Index content on one machine, send index to other machine?

Hi, I am pretty new to elasticsearch, so I'm sorry if this is a trivial question. I am trying to figure out if it is possible to have a setup like this:

Machine A has a large corpus of documents. Machine B is running elasticsearch.

Machine A scans it's corpus of documents and runs the elasticsearch full-text indexing procedure on that content. Machine A sends the compact indexed version of the documents to Machine B. Machine B inserts the index provided by Machine A into it's elasticsearch instance. Machine B is now able to search for documents on Machine A and return IDs representing files from Machine A. Machine B has never seen the full content of Machine A's files.

By doing it this way I do not need to move the data around as much and I would probably save a lot of bandwidth and time.

Is this at all possible, or does Elasticsearch require the entire content to be on the same cluster/machine as is running the elasticsearch instance? I have not been able to find any information about this anywhere, possibly due to my lack of understanding.

If anyone could enlighten me on this subject that would be great! :smile:

1 Like

This is not how ES works, you need to send the complete data to it to be able to search.

Thanks for the quick reply! Is it possible to elaborate a bit?

Is this not possible because there are no APIs for it? Or is there some inherent attributes with the way the indexing is performed that requires all the content to be at the same location as where the search will be performed.

I have found that you can set "store" to "no" and "index" to "yes", so the content actually does not stick around as far as I understand (related stackoverflow: http://stackoverflow.com/questions/17103047/why-do-i-need-storeyes-in-elasticsearch). This leads me to think that the approach I am describing possibly could be done.

But again, I am an elasticsearch noob. It is quite likely that this isn't possible to do, but I would really like to understand why. If is is as simple as "there are currently no api for it" I could maybe look into making something myself.

You still need to ship all the data over to ES for it to be indexed, irrespective of it being stored or not.
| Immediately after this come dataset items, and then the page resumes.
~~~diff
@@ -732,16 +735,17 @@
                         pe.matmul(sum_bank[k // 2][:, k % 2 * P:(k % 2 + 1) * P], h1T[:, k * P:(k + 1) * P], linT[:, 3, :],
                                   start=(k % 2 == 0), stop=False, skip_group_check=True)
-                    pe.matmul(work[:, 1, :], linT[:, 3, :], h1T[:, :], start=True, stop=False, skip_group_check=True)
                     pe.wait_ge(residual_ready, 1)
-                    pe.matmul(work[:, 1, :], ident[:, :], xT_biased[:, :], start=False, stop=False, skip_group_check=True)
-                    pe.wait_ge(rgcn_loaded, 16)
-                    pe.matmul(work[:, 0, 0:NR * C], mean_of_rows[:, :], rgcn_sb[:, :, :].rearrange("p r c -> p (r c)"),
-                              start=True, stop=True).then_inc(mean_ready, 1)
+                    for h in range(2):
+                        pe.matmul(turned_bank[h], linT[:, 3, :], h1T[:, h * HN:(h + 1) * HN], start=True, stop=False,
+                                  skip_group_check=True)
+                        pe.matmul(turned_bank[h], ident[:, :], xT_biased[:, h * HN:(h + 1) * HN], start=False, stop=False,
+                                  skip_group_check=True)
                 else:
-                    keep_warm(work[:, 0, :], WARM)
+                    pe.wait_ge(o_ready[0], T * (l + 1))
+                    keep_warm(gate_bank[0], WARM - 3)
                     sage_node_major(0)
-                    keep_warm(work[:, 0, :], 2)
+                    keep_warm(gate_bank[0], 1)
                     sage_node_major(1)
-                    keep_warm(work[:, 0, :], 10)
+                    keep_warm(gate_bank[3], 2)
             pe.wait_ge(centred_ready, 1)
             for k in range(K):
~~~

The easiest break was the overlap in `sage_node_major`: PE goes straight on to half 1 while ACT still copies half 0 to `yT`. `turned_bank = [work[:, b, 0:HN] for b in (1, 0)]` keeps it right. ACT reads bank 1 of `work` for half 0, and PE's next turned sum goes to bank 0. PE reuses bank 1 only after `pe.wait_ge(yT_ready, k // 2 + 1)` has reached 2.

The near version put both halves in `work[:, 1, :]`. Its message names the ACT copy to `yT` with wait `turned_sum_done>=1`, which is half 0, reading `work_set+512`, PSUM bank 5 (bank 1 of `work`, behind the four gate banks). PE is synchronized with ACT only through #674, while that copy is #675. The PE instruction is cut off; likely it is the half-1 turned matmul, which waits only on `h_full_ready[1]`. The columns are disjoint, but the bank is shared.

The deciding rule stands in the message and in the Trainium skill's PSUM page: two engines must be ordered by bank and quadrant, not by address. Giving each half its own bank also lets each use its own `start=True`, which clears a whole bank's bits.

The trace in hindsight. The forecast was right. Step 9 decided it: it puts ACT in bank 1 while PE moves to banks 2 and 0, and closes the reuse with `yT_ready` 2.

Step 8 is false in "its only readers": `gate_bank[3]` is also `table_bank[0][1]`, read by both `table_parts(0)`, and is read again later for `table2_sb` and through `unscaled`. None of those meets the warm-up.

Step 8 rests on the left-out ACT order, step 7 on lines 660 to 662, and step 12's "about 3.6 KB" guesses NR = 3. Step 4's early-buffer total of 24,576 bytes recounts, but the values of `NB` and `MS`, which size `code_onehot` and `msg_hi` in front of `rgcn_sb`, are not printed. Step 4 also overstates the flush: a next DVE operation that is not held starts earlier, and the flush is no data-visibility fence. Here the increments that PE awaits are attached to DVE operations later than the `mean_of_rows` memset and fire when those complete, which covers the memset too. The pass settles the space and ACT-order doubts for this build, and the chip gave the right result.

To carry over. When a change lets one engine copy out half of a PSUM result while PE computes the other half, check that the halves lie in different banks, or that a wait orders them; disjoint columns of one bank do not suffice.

The only way to index the data on machine A would be to install ES on it. If you then wanted to move that data to machine B you can. That may say you bandwidth, but it seems like a lot of work for little return.

So, it would be possible to install ES on machine A, have that index a document, and then transfer the index of just that document to machine B? Or are you saying that this approach would have to transfer the whole ES database from machine A to machine B?

ES isn't a database. However conceptually you are right.

If you install ES on A and then index that data, you need to copy that data to B if that is where you want to query it.